Spiders are considered the most important natural enemies (Nyffeler and Birkhofer 2017). In tea fields, spiders ingest many species of pests and the amount of food that they ingested are affected by opportunity of encounter on prey (Kosugi 1999, 2003). To determine the abundance of different spider species in the tea field, we had to use two different capturing techniques. For example, it was difficult to catch Thomisidae and Pisauridae spiders using white sticky traps, but sufficient to do with the beating tray. We showed that spiders and S. dorsalis wandered from the plucking surface to the bottom of leaf layer, where the correlation between Theridioidea spiders and S. dorsalis was relatively high. Thus, targeting the plucking surface using the spraying method may help curb spiders’ activity at the bottom of leaf layer. Furthermore, spiders can indicate the success of environmental conservation in tea fields (Uchiyama et al. 2011).
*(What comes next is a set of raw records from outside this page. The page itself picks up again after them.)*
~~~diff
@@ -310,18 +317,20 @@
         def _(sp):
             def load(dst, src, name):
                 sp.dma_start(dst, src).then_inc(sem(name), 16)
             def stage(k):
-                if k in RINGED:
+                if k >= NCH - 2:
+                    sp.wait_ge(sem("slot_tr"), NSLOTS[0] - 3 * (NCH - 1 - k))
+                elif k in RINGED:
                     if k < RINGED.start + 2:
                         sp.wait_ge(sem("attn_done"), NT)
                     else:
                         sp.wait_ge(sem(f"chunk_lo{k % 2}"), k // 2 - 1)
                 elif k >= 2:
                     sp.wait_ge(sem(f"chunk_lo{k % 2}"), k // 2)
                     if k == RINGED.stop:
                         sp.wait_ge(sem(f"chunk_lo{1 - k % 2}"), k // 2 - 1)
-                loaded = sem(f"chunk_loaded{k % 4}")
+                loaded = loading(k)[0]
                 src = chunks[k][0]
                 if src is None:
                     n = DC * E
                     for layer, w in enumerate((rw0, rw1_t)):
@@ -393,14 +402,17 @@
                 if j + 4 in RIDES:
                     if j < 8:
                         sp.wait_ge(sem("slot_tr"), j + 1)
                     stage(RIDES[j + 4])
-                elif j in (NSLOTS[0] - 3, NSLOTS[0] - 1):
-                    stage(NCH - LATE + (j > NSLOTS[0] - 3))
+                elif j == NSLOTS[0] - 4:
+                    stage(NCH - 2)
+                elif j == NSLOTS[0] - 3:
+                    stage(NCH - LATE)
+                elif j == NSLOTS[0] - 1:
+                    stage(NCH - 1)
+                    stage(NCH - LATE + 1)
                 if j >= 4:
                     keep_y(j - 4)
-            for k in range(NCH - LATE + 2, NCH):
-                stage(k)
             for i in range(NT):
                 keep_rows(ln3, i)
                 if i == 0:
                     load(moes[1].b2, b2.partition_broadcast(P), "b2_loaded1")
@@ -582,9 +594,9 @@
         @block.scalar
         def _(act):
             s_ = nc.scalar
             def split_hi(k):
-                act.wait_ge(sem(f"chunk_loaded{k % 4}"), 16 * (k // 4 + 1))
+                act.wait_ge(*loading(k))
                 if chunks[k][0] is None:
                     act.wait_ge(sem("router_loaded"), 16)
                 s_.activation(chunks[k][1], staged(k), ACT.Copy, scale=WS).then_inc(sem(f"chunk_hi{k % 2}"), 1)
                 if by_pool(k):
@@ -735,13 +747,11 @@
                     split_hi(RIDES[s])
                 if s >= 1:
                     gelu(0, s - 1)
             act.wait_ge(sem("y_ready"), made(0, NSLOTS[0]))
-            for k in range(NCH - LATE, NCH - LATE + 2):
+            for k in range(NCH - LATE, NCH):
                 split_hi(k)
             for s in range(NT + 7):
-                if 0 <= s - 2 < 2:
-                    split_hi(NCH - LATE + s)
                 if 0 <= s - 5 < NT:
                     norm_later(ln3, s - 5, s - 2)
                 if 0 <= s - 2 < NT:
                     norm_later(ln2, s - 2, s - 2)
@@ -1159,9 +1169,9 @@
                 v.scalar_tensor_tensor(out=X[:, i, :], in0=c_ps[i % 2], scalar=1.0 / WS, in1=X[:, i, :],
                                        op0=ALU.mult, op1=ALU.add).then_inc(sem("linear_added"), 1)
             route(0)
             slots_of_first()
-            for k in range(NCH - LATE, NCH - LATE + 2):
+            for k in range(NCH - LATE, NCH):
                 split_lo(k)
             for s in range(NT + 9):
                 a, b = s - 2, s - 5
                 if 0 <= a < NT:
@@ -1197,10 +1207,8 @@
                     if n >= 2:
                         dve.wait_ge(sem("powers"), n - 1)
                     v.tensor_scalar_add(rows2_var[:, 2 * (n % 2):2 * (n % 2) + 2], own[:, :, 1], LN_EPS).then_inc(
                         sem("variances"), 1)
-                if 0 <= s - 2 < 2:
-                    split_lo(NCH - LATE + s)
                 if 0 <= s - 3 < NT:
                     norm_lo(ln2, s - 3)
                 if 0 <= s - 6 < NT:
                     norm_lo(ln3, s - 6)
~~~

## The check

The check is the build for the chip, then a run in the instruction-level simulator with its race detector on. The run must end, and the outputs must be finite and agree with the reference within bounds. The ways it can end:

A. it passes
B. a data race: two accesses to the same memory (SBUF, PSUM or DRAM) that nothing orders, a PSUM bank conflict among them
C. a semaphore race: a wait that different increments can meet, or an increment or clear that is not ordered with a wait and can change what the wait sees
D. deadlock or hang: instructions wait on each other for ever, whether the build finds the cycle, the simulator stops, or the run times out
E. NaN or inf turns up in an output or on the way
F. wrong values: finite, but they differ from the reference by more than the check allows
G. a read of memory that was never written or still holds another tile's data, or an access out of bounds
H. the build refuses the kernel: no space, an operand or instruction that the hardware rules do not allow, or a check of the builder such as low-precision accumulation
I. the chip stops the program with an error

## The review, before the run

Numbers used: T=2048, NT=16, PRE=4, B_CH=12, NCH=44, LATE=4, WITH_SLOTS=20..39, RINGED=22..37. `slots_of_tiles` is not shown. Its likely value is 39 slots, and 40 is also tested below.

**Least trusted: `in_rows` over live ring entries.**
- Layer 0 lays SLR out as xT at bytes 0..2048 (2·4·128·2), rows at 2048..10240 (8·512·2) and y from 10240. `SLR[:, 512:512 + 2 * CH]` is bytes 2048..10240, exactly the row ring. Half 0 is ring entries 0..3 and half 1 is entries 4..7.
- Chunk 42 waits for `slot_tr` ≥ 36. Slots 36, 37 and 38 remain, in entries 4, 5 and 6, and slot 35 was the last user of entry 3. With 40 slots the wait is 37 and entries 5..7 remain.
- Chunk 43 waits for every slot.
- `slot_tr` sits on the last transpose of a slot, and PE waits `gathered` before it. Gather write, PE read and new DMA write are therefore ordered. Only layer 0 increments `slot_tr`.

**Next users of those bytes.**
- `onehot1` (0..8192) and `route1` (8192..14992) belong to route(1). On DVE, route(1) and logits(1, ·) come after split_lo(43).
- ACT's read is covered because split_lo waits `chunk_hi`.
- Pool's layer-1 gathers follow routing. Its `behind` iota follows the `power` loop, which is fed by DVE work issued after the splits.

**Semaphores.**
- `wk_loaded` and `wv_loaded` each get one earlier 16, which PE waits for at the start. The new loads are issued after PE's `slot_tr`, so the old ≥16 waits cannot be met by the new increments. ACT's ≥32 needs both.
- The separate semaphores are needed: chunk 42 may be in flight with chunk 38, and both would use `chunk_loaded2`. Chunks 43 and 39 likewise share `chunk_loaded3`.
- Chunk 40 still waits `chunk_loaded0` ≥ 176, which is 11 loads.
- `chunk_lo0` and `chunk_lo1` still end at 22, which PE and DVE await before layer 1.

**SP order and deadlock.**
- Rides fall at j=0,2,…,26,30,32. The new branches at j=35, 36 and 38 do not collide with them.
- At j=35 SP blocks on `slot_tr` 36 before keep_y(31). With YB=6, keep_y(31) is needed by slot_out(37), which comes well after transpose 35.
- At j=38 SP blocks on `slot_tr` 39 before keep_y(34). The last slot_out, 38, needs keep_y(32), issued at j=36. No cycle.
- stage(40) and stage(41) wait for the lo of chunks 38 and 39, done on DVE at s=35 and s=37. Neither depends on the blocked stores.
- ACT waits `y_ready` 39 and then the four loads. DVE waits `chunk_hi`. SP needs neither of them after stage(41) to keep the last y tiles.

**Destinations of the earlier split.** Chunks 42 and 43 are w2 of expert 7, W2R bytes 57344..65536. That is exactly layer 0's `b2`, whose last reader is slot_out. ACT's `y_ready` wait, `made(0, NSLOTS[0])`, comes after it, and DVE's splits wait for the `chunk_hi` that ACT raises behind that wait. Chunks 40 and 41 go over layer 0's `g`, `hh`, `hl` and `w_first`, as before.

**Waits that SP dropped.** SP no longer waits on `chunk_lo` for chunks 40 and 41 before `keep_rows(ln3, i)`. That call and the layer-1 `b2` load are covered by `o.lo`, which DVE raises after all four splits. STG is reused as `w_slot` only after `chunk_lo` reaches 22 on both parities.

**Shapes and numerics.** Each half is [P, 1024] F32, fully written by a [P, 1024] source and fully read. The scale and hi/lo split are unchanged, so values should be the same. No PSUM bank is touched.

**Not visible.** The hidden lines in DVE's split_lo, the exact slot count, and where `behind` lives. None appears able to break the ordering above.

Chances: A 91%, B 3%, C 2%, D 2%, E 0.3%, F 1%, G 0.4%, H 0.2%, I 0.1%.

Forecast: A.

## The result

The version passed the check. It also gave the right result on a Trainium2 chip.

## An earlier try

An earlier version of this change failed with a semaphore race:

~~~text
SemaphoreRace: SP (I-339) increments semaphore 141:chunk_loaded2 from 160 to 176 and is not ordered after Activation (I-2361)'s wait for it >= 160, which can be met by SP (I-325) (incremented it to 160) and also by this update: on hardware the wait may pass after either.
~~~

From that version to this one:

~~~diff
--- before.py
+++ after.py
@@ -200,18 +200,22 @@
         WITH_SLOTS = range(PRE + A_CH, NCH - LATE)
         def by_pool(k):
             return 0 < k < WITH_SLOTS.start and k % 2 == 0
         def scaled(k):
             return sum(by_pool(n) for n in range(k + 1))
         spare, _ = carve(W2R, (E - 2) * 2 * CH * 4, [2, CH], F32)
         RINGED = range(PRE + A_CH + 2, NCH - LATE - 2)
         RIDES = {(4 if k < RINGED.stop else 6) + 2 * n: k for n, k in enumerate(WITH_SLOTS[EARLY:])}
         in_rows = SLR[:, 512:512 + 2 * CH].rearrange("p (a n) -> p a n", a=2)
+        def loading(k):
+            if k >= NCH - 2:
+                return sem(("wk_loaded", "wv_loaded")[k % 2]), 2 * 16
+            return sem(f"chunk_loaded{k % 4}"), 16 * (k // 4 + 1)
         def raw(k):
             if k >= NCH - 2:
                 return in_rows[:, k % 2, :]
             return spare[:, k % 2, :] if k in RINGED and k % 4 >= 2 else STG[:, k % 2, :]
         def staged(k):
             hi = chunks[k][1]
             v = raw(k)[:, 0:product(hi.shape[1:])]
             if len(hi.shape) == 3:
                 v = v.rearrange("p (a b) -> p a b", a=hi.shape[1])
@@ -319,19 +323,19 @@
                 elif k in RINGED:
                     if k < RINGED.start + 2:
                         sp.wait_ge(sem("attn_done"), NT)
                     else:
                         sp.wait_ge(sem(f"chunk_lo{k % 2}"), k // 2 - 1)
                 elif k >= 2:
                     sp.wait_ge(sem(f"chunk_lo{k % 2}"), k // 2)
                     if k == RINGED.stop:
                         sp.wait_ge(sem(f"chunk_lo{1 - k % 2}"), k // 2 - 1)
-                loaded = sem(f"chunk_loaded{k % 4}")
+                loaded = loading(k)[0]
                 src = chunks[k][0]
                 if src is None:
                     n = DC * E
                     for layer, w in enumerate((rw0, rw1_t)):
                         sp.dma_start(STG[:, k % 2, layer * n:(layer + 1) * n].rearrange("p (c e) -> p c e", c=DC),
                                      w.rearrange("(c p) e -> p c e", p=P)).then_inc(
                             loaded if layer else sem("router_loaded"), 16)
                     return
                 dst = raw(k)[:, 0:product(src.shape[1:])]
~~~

It is known that temporary habitat refuges enhance populations of arthropod natural enemies (Halaj et al. 2000). Since the tea leaf layer can provide a good refuge for spiders, it is important to encourage a denser leaf layer. Here, we found that the tea leaf layer acts as a useful shelter for spiders at the time of pesticide application, and that the lower-volume spraying method that targets only the plucking surface can help improve this sheltering function of the leaf layer. Therefore, to maintain healthy spider populations in tea cultivation, we should reduce the volume of pesticides used and restrict the spray area to only the plucking surface of the tea plants.